26 hours later I present up for my shift. Simply earlier than my shift I had a variety of hassle getting dressed as a result of even sporting a sports activities bra, every thing appeared to cling to my physique. Having a physique was one thing that mad me emotional. I’m going into work and Charlie is sitting down having drinks with Three-Four of his associates, laughing. This instantly makes me really feel like they aren’t taking it significantly. Caitlin instantly pulls me apart as a result of I’ve tears in my eyes and asks me if I have to go house. Not in a very good means, however in a supervisor who’s upset approach. I don’t assume she is aware of what she was doing, truthfully, and I feel has lots of internalized misogyny and doesn’t perceive that she deserves higher. I clarify that I used to be anxious all day ready for this e mail that Charlie had apparently already began. Then I attempt to dress and it’s actually troublesome emotionally. Then I get right here and Charlie is ready to have a pleasant time by some means. I say I needed to be right here however I don’t really feel protected. I’m afraid of males and I’m scared that having a physique is asking for it, as Owen defined to me. She says to not let him get to me, males are creepy, I have to get my recreation face on or depart. I depart.
I went to a film after my 6 minute shift, throughout which I cracked a tooth from clenching my jaw from stress. I awakened fascinated with this. I messaged Charlie asking for an replace, simply mentionin that the previous few days had been hell for me and I used to be feeling actually uncomfortable. He says he wants a couple of extra days, I ought to hear by Monday. Caitlin texts me again lastly at this level and asks me why I need to work there nonetheless amongst different problematic issues. I inform them each I’ve to give up. I don’t really feel protected, I don’t really feel heard, I really feel I’m being blamed, the stress is destroying my physique and thoughts. I ask them to let me know what occurs so I can reinvolve myself as crucial.
Very quickly after I give up I get the e-mail that I then screenshot and shared.

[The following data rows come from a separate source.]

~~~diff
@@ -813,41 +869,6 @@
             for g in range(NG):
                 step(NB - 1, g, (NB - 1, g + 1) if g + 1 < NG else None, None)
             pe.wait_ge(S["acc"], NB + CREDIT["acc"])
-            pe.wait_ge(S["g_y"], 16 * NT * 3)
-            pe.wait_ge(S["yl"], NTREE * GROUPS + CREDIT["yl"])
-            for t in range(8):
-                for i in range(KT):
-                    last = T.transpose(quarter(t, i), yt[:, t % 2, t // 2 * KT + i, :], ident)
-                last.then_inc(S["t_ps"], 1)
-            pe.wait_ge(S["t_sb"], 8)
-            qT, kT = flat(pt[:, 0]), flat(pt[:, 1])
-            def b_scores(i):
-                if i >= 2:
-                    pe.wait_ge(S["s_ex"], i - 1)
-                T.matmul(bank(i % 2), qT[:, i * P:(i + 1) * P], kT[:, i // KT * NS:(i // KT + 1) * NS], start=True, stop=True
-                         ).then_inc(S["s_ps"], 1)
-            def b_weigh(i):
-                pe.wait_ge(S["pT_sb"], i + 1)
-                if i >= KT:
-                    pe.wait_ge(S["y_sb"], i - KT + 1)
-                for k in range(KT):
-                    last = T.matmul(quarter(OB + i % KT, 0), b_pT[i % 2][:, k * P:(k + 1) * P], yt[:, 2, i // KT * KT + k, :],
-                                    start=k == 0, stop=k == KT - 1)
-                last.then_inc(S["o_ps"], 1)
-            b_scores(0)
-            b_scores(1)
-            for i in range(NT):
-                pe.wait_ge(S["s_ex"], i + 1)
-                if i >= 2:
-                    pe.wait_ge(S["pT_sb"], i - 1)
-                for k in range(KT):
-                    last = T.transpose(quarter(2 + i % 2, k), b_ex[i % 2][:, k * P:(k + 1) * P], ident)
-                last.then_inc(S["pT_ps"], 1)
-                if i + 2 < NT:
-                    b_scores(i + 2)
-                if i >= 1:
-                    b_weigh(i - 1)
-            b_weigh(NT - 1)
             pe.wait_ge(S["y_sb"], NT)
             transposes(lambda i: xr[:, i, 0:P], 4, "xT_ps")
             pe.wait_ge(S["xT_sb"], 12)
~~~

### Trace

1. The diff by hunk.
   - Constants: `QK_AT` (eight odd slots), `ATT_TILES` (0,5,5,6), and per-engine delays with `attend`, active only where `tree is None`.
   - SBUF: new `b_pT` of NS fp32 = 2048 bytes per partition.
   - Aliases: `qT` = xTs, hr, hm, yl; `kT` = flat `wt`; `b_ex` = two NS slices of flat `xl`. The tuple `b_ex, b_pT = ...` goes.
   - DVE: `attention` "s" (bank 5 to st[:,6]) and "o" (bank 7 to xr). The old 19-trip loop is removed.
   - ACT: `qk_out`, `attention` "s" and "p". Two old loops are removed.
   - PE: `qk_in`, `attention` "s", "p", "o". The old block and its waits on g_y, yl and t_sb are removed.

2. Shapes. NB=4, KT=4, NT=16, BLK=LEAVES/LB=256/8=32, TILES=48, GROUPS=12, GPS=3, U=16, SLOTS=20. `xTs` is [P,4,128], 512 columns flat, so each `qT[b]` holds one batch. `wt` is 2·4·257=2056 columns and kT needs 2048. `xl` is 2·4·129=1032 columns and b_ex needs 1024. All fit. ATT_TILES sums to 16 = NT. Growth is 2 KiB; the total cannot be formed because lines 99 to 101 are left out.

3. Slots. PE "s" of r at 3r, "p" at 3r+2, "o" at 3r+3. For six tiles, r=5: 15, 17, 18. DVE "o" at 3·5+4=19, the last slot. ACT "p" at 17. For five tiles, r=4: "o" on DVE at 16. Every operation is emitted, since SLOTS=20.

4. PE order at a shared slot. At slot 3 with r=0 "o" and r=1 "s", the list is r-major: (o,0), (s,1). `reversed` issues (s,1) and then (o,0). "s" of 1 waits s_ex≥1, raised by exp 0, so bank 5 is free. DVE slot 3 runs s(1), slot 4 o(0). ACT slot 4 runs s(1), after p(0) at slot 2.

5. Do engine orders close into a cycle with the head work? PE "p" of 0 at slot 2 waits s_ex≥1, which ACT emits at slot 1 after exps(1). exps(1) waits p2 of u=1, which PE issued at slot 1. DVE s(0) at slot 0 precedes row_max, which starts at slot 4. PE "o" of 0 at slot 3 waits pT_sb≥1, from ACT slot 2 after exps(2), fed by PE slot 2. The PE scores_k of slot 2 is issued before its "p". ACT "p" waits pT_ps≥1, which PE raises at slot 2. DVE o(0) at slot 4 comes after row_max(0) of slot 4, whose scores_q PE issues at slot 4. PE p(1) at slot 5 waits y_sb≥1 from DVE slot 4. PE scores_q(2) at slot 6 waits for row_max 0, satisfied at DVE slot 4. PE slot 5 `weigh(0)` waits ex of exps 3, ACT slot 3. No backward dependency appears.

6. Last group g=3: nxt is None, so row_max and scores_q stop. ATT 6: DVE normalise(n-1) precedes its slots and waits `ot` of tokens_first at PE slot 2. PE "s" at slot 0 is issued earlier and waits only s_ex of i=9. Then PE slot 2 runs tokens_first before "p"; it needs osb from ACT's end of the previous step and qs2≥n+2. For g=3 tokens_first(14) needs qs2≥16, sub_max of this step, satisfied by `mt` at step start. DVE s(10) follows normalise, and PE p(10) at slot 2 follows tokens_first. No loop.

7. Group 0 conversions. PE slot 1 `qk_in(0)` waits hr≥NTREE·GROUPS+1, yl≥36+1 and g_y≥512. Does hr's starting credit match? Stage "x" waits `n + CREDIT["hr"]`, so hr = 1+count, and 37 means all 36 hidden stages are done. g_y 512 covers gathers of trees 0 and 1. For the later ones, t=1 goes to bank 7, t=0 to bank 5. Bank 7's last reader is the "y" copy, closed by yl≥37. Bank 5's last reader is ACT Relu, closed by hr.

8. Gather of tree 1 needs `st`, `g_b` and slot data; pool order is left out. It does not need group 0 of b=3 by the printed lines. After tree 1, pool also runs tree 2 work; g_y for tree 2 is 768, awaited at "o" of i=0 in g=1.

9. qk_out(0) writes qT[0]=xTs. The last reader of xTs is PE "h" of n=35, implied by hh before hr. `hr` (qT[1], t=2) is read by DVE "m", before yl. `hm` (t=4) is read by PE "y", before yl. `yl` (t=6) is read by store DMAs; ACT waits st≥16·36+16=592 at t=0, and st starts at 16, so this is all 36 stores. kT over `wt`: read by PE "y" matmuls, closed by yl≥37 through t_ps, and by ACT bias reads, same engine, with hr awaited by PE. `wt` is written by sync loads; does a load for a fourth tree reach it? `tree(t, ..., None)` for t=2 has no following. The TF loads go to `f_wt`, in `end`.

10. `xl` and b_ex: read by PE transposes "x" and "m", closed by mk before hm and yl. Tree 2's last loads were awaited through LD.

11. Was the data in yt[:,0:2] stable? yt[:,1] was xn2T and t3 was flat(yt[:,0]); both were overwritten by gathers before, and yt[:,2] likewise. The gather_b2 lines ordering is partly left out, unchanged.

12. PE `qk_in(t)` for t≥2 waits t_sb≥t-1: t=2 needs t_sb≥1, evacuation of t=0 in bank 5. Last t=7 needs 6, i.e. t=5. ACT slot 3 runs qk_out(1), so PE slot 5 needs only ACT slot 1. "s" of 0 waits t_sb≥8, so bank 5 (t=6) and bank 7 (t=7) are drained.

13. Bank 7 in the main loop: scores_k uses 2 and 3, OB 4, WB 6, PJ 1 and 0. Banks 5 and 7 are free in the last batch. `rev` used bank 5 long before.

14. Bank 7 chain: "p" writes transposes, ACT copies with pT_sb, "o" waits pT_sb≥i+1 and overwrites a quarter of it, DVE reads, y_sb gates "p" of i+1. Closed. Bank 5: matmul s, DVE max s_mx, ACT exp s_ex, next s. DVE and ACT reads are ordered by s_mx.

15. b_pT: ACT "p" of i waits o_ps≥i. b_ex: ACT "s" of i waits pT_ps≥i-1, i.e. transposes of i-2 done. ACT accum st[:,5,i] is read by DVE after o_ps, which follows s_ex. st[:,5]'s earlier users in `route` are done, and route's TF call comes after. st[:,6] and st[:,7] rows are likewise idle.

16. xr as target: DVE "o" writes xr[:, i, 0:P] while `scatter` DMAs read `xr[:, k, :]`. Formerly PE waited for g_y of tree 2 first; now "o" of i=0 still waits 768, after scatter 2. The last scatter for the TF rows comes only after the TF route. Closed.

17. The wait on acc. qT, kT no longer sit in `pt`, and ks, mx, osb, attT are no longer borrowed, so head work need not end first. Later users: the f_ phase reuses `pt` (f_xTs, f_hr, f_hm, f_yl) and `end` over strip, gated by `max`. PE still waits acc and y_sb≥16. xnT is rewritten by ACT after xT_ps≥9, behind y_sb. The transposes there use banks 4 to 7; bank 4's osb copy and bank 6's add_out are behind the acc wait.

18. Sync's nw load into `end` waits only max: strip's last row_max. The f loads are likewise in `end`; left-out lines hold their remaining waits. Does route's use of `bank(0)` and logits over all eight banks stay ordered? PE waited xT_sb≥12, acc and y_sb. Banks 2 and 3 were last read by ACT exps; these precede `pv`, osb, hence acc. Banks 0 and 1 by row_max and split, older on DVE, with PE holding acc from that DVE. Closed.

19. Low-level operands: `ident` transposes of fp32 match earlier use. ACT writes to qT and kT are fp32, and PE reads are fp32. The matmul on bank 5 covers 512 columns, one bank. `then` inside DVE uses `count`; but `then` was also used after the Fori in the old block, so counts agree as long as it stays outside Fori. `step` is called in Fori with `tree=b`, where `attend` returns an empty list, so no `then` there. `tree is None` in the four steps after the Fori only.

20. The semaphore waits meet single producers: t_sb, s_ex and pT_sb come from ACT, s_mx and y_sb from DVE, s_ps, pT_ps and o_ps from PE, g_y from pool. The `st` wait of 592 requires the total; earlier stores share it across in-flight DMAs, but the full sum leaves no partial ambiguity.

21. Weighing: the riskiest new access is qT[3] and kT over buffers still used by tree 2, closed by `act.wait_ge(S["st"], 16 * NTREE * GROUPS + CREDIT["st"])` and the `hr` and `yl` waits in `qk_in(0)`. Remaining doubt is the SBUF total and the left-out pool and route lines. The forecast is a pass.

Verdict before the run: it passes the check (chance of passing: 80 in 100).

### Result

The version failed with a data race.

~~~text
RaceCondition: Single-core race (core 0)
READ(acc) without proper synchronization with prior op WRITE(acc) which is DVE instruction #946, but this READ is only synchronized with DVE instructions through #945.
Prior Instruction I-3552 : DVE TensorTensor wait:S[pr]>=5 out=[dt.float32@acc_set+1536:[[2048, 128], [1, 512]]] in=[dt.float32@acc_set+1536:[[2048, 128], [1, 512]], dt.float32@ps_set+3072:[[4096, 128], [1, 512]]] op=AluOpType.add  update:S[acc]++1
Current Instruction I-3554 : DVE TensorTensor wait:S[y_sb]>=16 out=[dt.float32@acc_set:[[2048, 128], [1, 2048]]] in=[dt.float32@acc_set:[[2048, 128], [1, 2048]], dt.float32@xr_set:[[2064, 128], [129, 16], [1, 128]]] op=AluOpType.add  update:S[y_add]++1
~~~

There have been so many points with it that I couldn’t even reply. Then once I shared it, Caitlin instantly received upset that I threw them underneath the bus.
That is getting exhausting and I’m making an attempt to be thorough. I’ll e mail you once more if I understand there’s something I forgot, however I’m gonna transfer on from there for now. They solely considerably apologizes, and solely on Instagram. They’re nonetheless pretending it was a single remark and not an extended dialog. They’re kind of appearing prefer it’s he stated she stated, although he admitted to all the things. And I’m not even mad about Owen anymore, he discovered his lesson. He has to know what he did was fallacious by now. I’m indignant that Charlie solely took motion when lots of of individuals noticed his e mail the place he blames me for being “friends” with Owen. I’m ready for an apology on an enormous scale, and a real admission of the internalized misogyny and a dedication to study extra and make it higher. I needed to give up my job earlier than I even heard something. That isn’t okay. And past that, they’re nonetheless skewing it.
I spoke to de Noyo additional about if she thought Woods deserved a second probability, or if Hyde and West Coast Grocery Co. had did something to make up for it in hindsight. De Noyo says “I don’t feel too guilty about the way things have gone” and says wanting again on it and what’s occurring.